Sixteen seeks what sixteen fears….

  As I stared at the spinning clay in front of me, the lump became a blur. The harder I focused on it, the more the room dissolved around it, until the clay seemed to be spinning the classroom, the table, my chair along with it. As if we were all tied together in this whirlwind of constant motion, set to the rhythm of the melody from the music room. The room was disappearing around me. Slowly, I reached out a hand and dragged one fingertip along the clay.

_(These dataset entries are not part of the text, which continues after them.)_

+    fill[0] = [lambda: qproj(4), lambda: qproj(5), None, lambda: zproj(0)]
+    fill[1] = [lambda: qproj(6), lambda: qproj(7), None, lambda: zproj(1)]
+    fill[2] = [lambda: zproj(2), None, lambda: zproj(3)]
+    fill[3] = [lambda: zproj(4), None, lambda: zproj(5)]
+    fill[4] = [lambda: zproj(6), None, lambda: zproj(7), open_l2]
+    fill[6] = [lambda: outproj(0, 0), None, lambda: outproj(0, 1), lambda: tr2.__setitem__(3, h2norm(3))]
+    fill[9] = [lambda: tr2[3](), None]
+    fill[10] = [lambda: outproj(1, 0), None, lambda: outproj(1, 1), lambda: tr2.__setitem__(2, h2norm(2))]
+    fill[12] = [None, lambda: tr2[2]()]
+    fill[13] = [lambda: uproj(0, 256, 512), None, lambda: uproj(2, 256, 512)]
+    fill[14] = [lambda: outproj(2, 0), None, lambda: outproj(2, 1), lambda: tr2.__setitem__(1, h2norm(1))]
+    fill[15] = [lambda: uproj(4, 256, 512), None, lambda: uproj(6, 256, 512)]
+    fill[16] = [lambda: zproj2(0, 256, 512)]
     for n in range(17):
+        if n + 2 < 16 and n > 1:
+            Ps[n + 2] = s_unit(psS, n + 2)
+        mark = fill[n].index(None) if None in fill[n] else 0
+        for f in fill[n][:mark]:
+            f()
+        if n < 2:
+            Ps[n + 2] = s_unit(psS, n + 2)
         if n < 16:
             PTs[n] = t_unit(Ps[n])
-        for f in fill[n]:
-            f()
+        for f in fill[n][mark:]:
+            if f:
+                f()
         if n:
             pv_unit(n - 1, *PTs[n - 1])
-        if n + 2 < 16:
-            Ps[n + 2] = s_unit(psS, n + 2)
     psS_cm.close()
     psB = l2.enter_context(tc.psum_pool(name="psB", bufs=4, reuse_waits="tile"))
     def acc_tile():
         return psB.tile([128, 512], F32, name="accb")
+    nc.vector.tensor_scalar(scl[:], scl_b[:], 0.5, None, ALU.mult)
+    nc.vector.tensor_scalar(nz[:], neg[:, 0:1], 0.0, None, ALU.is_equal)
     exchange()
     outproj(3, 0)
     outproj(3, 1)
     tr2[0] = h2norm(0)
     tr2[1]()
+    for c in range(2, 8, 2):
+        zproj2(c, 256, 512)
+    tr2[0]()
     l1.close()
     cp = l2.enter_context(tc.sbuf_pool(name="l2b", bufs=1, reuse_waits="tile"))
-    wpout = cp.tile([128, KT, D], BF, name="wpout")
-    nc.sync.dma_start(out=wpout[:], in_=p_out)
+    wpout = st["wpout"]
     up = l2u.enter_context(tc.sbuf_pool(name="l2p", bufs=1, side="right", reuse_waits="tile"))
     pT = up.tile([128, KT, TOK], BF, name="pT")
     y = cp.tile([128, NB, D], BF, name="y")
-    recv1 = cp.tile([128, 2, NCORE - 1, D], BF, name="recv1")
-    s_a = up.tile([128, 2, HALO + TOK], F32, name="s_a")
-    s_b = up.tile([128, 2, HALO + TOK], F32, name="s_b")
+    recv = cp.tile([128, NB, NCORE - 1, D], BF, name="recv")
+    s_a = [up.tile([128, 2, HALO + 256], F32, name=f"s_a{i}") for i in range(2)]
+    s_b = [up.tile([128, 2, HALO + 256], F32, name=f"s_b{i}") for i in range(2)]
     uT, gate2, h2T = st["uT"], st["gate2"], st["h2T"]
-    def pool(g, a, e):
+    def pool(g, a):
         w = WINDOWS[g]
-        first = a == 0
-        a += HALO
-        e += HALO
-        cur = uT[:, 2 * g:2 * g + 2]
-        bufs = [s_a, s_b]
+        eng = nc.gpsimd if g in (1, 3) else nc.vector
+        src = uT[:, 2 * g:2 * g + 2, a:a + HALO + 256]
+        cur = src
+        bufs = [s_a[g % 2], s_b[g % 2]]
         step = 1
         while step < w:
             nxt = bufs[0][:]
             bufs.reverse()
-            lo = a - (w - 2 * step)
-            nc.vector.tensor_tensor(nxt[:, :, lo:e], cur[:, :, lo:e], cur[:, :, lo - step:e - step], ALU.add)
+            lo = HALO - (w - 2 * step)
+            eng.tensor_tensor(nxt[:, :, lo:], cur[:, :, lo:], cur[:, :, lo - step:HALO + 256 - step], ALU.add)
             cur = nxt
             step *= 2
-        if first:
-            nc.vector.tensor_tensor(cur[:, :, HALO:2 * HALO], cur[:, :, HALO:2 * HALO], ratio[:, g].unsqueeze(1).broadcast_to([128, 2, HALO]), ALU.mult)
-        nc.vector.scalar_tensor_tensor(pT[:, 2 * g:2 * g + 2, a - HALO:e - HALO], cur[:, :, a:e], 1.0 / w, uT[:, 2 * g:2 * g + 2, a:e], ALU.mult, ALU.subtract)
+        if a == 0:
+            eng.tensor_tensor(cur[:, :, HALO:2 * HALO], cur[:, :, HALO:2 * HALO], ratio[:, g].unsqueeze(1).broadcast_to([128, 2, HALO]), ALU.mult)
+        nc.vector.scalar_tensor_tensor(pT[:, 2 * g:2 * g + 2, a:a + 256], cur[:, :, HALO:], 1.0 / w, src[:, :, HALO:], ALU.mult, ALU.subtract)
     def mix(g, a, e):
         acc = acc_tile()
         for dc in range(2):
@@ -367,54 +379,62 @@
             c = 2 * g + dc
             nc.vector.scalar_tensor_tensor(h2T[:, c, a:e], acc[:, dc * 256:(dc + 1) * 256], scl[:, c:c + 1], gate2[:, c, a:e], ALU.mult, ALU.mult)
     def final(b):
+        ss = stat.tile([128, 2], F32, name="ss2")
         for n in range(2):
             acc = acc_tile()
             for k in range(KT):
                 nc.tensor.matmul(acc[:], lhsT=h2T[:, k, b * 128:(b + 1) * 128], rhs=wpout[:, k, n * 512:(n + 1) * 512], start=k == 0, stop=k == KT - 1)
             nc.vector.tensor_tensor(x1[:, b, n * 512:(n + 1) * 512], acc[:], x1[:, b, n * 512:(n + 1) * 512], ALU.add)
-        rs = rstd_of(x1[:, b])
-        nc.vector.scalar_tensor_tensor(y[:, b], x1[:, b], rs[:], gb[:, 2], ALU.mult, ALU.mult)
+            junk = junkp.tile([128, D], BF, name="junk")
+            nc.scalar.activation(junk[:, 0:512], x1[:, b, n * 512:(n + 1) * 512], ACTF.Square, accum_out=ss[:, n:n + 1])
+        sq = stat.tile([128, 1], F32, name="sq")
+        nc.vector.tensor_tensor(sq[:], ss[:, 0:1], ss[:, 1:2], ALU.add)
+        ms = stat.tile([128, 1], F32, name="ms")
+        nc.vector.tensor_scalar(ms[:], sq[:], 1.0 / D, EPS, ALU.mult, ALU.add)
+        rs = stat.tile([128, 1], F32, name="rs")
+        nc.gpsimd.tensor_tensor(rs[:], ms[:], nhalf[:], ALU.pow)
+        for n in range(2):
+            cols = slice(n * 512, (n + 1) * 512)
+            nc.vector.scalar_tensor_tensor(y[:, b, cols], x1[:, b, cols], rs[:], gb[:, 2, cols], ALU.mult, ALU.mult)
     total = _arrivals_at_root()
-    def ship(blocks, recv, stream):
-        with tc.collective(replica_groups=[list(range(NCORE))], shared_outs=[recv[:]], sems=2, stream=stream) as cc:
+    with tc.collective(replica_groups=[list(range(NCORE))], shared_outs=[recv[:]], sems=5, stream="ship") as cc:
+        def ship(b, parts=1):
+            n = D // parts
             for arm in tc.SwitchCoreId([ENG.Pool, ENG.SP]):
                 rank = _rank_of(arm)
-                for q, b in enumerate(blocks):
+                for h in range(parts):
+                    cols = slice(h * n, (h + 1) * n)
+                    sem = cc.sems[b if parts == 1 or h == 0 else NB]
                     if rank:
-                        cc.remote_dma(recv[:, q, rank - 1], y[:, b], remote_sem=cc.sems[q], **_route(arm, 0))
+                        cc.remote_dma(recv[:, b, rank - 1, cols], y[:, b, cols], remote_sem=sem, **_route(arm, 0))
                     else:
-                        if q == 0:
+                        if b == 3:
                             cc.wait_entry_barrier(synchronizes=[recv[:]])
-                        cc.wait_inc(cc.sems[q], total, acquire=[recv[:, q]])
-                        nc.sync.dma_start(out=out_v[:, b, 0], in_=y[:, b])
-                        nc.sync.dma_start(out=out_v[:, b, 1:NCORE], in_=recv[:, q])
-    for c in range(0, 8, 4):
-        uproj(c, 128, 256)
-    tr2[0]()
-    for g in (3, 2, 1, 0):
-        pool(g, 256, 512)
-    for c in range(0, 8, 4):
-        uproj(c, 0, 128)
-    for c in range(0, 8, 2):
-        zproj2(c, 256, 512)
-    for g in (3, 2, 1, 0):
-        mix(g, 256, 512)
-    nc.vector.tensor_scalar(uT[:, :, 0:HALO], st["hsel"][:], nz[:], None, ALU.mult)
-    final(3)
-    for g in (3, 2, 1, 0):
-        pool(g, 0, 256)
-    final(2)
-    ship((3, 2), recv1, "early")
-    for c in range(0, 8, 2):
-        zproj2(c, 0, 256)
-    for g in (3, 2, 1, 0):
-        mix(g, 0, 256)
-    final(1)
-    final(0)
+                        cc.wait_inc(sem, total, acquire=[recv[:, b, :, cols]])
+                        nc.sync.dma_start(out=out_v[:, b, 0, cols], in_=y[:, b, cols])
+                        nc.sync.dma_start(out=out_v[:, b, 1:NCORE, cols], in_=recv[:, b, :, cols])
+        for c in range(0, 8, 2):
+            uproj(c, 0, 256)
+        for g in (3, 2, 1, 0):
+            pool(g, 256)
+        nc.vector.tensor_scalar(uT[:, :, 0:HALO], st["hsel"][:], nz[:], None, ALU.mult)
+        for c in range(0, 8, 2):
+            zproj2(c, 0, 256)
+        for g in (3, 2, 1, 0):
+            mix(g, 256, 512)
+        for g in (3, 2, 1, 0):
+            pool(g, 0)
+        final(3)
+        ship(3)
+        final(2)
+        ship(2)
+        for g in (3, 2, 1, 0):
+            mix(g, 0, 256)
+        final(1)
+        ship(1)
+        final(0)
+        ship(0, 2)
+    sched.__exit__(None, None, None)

  Then a flash, and the whirling room dissolved into another image—

  I was falling.

  We were falling.

  I was back in the dream. I saw her hand. I saw my hand grabbing at hers, my fingers digging into her skin, her wrist, in a desperate attempt to hold on. But she was slipping; I could feel it, her fingers pulling through my hand.

  “Don’t let go!”

  I wanted to help her, to hold on. More than I had ever wanted anything. And then, she fell through my fingers….

  “Ethan, what are you doin’?” Mrs. Abernathy sounded concerned.

  I opened my eyes, and tried to focus, to bring myself back. I’d been having the dreams since my mom died, but this was the first time I’d had one during the day. I stared at my gray, muddy hand, caked with drying clay. The clay on the potter’s wheel held the perfect imprint of a hand, like I had just flattened whatever I was working on. I looked at it more closely. The hand wasn’t mine, it was too small. It was a girl’s.

  It was hers.

  I looked under my nails, where I could see the clay I had clawed from her wrist.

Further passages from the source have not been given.